Robôs levantaram hashtag que acusa China pelo coronavírus

 

Fonte: Agência Pública

Embora ministro Ernesto Araújo tenha sugerido mediar conflito, rede bolsonarista impulsiona twitter contra China

Por Texto: Ethel Rudnitzki, Laura Scofield | Infográficos: Bruno Fonseca

A pandemia de coronavírus, que já infectou mais de 250 mil pessoas no mundo, também viralizou nas redes sociais.

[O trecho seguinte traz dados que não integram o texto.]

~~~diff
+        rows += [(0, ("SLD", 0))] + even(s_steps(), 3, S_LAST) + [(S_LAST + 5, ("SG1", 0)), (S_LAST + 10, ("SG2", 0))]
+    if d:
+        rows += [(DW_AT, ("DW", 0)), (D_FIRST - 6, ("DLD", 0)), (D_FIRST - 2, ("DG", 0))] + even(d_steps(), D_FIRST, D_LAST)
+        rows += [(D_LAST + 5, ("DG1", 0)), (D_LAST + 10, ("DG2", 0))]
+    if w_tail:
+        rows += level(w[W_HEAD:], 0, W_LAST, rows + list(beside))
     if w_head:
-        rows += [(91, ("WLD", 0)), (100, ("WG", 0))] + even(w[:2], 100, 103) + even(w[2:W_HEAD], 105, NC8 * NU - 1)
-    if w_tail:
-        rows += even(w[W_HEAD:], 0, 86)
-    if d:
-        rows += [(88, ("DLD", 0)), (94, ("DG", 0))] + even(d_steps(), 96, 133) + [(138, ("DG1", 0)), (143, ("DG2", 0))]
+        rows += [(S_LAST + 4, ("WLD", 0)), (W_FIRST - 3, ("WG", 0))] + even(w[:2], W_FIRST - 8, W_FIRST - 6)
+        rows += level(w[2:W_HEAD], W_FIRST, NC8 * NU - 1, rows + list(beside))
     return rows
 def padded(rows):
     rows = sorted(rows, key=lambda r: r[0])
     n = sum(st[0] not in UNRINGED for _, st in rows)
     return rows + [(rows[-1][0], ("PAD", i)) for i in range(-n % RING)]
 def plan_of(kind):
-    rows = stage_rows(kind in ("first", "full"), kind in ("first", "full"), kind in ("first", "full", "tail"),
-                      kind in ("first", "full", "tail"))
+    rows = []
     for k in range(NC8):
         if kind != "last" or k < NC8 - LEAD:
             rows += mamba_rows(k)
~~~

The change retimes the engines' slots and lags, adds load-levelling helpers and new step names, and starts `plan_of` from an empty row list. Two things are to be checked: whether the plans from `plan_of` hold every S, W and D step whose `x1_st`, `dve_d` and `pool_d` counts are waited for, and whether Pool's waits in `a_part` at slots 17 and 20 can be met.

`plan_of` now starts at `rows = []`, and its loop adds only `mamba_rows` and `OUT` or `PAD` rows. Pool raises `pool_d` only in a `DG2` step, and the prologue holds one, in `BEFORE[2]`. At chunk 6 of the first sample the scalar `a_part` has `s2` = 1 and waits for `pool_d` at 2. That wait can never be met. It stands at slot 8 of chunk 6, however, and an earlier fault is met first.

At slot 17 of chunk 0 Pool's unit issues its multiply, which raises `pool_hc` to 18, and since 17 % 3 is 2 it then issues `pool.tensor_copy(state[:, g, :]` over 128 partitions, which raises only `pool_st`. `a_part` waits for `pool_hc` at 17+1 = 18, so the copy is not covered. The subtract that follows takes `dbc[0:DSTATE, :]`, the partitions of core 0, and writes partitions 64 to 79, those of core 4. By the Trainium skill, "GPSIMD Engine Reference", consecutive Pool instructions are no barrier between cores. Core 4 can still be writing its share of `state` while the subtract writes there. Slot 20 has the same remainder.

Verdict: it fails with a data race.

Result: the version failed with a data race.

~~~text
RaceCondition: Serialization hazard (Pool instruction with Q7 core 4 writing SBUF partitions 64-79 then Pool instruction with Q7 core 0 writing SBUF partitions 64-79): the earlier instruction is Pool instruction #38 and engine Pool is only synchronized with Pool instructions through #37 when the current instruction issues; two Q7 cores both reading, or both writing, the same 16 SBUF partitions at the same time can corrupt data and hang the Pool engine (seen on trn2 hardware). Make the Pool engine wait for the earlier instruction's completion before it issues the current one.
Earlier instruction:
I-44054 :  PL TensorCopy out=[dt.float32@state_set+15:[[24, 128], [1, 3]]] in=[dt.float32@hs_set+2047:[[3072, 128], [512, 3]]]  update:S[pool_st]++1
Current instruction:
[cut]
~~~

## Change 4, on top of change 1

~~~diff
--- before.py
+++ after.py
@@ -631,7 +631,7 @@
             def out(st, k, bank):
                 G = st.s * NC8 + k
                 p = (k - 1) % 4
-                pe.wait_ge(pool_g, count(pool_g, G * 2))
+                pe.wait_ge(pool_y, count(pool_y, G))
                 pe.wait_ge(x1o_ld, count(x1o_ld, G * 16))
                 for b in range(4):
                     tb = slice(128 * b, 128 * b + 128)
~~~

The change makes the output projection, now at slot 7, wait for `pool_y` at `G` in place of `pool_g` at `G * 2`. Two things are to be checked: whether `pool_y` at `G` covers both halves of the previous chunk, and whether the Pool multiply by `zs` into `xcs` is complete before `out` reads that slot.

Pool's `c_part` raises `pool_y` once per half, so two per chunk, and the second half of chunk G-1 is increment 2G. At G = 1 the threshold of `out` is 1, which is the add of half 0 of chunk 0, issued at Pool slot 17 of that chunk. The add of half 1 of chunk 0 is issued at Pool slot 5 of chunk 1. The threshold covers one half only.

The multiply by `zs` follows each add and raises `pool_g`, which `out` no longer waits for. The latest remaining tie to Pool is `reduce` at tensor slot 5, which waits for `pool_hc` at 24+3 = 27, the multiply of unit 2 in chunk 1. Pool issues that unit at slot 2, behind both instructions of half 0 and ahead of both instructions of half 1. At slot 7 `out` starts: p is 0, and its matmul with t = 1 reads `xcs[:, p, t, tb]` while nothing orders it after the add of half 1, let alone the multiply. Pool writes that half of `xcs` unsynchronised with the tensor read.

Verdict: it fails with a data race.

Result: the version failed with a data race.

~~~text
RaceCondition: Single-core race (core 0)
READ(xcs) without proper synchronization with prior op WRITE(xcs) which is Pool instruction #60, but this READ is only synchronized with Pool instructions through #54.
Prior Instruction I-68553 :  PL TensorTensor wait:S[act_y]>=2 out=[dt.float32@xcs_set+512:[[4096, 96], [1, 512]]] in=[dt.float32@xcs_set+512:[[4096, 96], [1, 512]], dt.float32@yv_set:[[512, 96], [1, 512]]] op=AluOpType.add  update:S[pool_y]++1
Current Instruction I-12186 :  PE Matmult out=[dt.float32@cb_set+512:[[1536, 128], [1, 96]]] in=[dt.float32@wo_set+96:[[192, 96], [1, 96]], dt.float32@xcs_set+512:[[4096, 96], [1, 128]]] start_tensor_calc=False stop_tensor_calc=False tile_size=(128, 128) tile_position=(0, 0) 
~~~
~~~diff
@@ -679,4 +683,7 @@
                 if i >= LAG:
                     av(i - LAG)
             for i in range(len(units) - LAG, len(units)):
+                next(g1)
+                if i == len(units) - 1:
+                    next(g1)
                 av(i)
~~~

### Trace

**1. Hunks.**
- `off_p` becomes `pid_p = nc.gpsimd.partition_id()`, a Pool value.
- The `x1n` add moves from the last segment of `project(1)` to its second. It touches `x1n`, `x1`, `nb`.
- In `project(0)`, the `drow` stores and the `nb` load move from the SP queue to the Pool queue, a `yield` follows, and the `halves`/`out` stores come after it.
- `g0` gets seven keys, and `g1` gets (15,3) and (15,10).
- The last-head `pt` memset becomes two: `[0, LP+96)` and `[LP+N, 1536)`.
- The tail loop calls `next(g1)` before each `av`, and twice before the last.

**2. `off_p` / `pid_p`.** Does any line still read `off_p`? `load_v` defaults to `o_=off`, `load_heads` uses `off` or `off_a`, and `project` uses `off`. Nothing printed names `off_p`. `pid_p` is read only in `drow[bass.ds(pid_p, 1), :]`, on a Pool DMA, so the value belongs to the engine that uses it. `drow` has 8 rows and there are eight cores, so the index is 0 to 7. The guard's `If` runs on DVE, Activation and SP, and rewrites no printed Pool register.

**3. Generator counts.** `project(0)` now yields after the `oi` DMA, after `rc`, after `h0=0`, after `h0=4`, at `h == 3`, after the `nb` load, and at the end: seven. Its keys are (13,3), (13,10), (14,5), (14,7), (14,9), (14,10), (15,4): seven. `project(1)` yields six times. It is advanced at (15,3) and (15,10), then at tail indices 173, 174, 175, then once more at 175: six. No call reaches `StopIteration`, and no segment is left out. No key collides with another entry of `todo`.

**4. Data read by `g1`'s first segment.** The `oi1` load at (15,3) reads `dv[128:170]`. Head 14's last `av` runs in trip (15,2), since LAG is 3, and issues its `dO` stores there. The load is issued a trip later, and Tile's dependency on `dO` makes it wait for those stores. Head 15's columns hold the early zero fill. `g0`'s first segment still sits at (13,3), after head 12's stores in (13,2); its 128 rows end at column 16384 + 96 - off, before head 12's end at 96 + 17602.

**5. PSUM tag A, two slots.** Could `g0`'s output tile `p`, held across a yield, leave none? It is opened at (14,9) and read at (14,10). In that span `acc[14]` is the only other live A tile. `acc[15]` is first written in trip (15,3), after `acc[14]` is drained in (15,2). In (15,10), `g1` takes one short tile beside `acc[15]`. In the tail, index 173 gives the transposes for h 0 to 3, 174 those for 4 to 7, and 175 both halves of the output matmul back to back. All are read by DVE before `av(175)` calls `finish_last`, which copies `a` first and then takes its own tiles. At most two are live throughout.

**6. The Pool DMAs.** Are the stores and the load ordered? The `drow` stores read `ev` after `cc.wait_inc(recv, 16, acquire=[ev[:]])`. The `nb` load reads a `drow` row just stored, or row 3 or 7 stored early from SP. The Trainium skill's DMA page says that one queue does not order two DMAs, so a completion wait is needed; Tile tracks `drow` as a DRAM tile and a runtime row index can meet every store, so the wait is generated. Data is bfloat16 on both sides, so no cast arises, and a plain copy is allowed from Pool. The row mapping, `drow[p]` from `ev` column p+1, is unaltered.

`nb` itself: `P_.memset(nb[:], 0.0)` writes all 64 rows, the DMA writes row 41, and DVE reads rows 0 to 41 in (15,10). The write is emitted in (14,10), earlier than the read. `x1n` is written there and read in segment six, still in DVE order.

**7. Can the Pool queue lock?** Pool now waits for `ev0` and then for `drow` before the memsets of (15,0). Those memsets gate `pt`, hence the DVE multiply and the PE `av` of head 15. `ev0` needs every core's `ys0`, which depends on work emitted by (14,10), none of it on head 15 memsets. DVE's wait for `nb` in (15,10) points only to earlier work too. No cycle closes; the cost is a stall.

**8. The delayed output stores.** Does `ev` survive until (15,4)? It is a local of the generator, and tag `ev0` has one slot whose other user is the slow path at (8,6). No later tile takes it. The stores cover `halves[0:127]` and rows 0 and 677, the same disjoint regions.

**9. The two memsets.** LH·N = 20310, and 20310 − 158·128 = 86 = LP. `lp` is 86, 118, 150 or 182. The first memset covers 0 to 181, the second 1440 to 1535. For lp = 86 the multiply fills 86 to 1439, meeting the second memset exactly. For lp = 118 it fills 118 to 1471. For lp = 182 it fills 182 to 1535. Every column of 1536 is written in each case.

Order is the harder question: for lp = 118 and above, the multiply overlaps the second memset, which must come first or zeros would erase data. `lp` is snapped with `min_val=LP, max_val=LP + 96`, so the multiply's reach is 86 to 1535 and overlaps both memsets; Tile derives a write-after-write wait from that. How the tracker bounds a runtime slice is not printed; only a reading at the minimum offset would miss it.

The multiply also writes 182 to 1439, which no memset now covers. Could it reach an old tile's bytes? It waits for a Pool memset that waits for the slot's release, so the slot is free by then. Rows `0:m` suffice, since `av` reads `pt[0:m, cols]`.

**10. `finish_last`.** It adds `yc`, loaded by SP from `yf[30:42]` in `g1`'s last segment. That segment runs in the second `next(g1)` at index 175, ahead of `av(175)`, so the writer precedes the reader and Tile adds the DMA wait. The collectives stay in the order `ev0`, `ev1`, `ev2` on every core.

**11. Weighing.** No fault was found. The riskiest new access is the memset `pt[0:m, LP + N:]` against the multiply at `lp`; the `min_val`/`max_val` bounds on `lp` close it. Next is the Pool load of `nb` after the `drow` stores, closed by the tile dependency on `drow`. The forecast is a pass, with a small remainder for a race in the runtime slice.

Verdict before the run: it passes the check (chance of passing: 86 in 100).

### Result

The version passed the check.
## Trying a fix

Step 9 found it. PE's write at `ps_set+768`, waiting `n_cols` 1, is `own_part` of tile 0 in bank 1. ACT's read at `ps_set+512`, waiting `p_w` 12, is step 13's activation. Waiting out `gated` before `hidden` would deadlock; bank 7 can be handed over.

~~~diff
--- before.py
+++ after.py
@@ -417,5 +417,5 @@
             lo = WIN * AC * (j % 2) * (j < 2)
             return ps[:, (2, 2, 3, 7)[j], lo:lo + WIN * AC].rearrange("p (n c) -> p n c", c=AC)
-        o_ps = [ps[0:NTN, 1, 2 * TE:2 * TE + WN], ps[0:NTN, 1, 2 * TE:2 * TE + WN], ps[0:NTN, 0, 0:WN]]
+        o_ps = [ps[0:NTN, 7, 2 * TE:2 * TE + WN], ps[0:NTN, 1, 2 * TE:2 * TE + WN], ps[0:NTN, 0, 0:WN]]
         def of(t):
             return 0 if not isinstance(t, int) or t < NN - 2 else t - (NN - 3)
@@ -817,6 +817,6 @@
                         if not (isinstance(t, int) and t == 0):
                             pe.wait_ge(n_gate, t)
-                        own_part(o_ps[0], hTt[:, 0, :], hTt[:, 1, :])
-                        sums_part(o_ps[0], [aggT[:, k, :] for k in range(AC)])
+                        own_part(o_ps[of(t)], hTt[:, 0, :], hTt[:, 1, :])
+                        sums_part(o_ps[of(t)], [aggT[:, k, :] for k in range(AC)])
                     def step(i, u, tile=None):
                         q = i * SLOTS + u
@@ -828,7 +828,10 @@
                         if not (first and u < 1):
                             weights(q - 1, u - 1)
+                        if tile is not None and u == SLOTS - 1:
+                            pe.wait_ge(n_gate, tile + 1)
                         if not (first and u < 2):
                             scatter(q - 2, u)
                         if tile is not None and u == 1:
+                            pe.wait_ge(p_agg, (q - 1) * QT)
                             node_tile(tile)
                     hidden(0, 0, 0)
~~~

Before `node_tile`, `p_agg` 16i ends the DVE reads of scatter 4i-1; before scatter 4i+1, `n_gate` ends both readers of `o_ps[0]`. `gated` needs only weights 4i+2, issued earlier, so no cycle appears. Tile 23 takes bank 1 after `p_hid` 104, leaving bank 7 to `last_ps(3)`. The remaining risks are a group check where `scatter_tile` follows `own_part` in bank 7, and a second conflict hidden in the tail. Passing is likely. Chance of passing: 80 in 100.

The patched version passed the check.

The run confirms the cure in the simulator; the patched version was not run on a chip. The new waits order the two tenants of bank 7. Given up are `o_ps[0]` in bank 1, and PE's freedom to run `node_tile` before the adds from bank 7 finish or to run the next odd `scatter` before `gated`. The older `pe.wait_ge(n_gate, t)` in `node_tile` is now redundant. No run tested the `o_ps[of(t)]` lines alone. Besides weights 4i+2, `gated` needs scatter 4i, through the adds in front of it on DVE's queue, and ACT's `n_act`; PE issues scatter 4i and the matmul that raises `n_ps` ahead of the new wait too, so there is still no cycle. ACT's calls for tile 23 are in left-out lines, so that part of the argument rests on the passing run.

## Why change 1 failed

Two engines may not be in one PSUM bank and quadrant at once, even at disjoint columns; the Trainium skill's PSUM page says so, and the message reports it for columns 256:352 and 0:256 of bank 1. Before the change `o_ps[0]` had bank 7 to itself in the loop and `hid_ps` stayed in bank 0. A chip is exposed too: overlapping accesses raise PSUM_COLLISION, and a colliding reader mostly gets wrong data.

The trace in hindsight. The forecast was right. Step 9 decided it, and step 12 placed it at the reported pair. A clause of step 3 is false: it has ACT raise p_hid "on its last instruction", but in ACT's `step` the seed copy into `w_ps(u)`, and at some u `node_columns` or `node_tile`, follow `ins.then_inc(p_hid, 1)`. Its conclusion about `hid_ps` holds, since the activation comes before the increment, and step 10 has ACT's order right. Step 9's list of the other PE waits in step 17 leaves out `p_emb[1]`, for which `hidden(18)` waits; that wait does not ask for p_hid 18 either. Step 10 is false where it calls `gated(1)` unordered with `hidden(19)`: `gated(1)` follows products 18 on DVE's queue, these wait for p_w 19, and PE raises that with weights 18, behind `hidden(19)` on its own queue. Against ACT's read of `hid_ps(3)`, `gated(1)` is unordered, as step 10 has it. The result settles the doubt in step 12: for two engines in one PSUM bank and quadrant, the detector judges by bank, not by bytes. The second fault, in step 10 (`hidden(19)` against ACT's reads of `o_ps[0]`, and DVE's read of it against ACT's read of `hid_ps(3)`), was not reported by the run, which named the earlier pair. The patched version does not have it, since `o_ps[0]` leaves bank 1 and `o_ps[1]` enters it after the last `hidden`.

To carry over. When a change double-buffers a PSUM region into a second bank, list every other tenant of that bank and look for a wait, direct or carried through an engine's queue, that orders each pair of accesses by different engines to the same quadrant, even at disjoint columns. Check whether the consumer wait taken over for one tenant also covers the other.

O assunto ocupa os assuntos mais comentados do Twitter – Trending Topics – há mais de uma semana, entre postagens de atualizações sobre a doença, piadas sobre a quarentena e disseminação de boatos.

Segundo levantamento feito pela Agência Pública, a hashtag #VirusChines, que chegou aos Trending Topics no Twitter ontem (19 de março), contou com o auxílio de robôs e foi coordenada por influenciadores virtuais.

Tudo começou quando, no dia 18 de março, o deputado federal Eduardo Bolsonaro, filho zero três do presidente, retuitou postagem de Rodrigo da Silva, fundador do portal Spotniks, que culpa o governo chinês pela pandemia do coronavírus. “A culpa é da China e liberdade seria a solução”, acrescentou.

Tuíte de Eduardo Bolsonaro que acusa governo chinês pelo coronavírus

Menos de 12 horas depois, a Embaixada da China no Brasil repudiou o posicionamento do zero três. “As suas palavras são extremamente irresponsáveis e nos soam familiares”, respondeu o órgão em sua conta oficial de Twitter.

O embaixador chinês no Brasil, Yang Wanming, também respondeu ao deputado “Tal atitude flagrante anti-China não condiz com o seu estatuto como deputado federal, nem a sua qualidade como uma figura pública especial”, tuitou marcando o ministro das Relações Exteriores, Ernesto Araújo, a Câmara dos Deputados e o presidente da Casa, Rodrigo Maia.

  • Embaixada chinesa repudiou postagem de Eduardo Bolsonaro
  • Embaixador da China no Brasil também se pronunciou pelo Twitter

O ministro das Relações Exteriores se pronunciou em favor do deputado Eduardo Bolsonaro, mas ressaltou que as opiniões do zero três não refletem a posição do governo brasileiro. Para amenizar as tensões, o presidente Jair Bolsonaro tentou entrar em contato com o presidente chinês, mas não foi atendido.

Enquanto o Itamaraty tentava reduzir as tensões com a China, redes bolsonaristas levantaram a #VirusChines. Em questão de horas – durante a madrugada do dia 19 de março – a hashtag chegou aos Trending Topics no Brasil.

Agência Pública levantou e analisou todas as postagens com a #VirusChines das 9h às 17h50 do dia 19 – período no qual a tag ficou entre os assuntos mais comentados incessantemente. Foram 94 mil tuítes e retuítes – uma média de 3 por segundo –, nos quais foram constatadas evidências de manipulação algorítmicas com o uso de contas automatizadas.

Além disso, a reportagem descobriu que o uso das hashtags também foi organizado pelo Whatsapp. Em pelo menos 16 grupos de apoio ao presidente Jair Bolsonaro foram enviadas mensagens pedindo que os membros tuitassem e retuitassem a #VirusChines durante o dia.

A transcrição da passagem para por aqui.